Plea of Insanity Has To Be Established By Accused Only On Preponderance Of Probability, Reiterates SC [Read Judgment]

Ashok Kini

3 July 2018 8:42 AM GMT

  • Plea of Insanity Has To Be Established By Accused Only On Preponderance Of Probability, Reiterates SC [Read Judgment]

    ‘The accused has only to establish his defence on a preponderance of probability, after which the onus shall shift on the prosecution to establish the inapplicability of the exception.’The Supreme Court in Devidas Loka Rathod v. State of Maharashtra has reiterated that the onus on the accused, who takes a plea of insanity, is not as stringent as on the prosecution to be established...

    ‘The accused has only to establish his defence on a preponderance of probability, after which the onus shall shift on the prosecution to establish the inapplicability of the exception.’

    The Supreme Court in Devidas Loka Rathod v. State of Maharashtra has reiterated that the onus on the accused, who takes a plea of insanity, is not as stringent as on the prosecution to be established beyond all reasonable doubts but he has only to establish his defence on a preponderance of probability after which the onus shall shift on the prosecution to establish the inapplicability of the exception.

    A bench of Justice AM Khanwilkar and Justice Navin Sinha was considering an appeal against concurrent conviction by the trial court and Bombay High Court that had rejected the plea of the accused that he was of unsound mind.

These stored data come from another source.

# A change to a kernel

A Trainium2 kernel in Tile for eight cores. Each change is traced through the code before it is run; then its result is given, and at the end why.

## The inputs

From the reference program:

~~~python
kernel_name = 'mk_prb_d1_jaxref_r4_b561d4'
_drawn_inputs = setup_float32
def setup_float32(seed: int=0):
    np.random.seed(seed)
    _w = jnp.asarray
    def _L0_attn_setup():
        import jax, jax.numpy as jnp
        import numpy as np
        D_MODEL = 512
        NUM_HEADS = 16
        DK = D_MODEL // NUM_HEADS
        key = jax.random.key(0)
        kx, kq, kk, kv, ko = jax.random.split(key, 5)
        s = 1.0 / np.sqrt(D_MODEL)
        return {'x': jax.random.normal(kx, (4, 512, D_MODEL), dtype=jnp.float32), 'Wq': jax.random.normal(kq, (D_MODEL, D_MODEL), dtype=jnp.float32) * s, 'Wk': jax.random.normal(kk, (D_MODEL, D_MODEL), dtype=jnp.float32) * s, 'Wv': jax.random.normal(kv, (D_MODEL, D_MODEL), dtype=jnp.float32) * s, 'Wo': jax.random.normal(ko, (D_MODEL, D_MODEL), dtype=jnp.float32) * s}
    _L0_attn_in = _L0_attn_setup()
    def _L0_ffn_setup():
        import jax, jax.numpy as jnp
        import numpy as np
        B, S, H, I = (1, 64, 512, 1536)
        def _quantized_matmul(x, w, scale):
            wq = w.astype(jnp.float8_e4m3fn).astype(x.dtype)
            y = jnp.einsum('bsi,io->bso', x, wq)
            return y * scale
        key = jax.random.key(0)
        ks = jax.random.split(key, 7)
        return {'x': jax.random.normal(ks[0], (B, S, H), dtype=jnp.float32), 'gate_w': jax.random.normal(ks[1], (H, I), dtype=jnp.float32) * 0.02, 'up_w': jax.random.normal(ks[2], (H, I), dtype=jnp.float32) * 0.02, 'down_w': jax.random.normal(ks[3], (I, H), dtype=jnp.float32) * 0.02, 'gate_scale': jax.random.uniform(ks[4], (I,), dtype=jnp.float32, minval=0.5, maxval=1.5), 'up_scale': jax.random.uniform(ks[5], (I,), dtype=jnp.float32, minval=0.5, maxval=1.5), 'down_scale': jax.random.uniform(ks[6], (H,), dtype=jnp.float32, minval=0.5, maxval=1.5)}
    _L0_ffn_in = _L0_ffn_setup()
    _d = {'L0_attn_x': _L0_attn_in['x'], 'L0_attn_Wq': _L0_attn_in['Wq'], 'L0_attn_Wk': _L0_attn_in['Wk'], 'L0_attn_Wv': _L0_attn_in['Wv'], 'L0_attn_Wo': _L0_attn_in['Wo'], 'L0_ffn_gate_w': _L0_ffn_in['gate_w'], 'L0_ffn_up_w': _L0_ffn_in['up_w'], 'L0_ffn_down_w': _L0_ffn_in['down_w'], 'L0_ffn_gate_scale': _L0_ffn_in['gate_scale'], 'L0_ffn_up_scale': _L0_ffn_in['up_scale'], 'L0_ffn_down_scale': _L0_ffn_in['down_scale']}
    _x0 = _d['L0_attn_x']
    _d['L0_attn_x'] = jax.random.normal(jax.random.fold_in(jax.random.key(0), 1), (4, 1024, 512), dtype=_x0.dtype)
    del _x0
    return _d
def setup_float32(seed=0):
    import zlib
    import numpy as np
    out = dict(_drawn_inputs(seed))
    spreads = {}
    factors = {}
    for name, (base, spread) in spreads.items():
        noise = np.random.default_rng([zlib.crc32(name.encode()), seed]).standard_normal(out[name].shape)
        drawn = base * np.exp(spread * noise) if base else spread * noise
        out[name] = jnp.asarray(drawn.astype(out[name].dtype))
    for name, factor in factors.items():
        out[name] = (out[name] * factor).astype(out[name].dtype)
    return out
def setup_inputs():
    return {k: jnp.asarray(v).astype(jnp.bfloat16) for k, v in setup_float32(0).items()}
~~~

    The trial court had taken note of the subsequent conduct of the accused while in custody and his demeanour during the trial to conclude that he was conscious of his wrongful acts which were deliberate in nature, evident from the repeated assaults and running away from the place of occurrence after throwing the sickle.

    The bench, taking note of the trial records, observed that though the FIR was registered the same day, the accused was taken in custody only two days later because he was not keeping well and had been admitted in the hospital.

    In this context, the bench said: “In view of the previous history of insanity of the appellant as revealed, it was the duty of an honest investigator to subject the accused to a medical examination immediately and place the evidence before the court and if this is not done, it creates a serious infirmity in the prosecution case and the benefit of doubt has to be given to the accused.”

    It further said: “The admitted facts in the present case strongly persuades us to believe that the prosecution has deliberately withheld relevant evidence with regard to the nature of the appellant’s mental illness, his mental condition at the time of assault, requiring  hospitalization immediately after the assault and hindering his arrest, the diagnosis and treatment, the evidence of the treating doctor, all of which necessarily casts a doubt on the credibility of the prosecution evidence raising more than reasonable doubts about the mental condition of the appellant. Unfortunately, both the trial court and the High Court, have completely failed to consider and discuss this very important lacuna in the prosecution case, decisively crucial for determination or abjurement of the guilt of the appellant.”

    The bench further observed, referring to Surendra Mishra vs. State of Jharkhand, (2011) 11 SCC 8 49, that onus on the accused, under Section 105 of the Evidence Act is not as stringent as on the prosecution to be established beyond all reasonable doubts. The accused has only to establish his defence on a preponderance of probability, after which the onus shall shift on the prosecution to establish the inapplicability of the exception, the bench added.

    Perusing the records, the bench concluded that the accused is entitled to the benefit of the exception under Section 84 IPC because of the preponderance of his medical condition at the time of occurrence. “The trial judge erred in proper consideration and appreciation of evidence, virtually abjuring all such evidence available raising doubts about the mental status of the appellant at the time of commission of the offence, so as to leave his conviction as a foregone conclusion. The trial judge, unfortunately, did not consider it necessary to put further questions to P.W.14 with regard to the hospitalisation of the appellant immediately after the occurrence and why the prosecution had not placed the necessary evidence in this regard before the court. The truth therefore remained elusive, and justice thus became a casualty,” it said.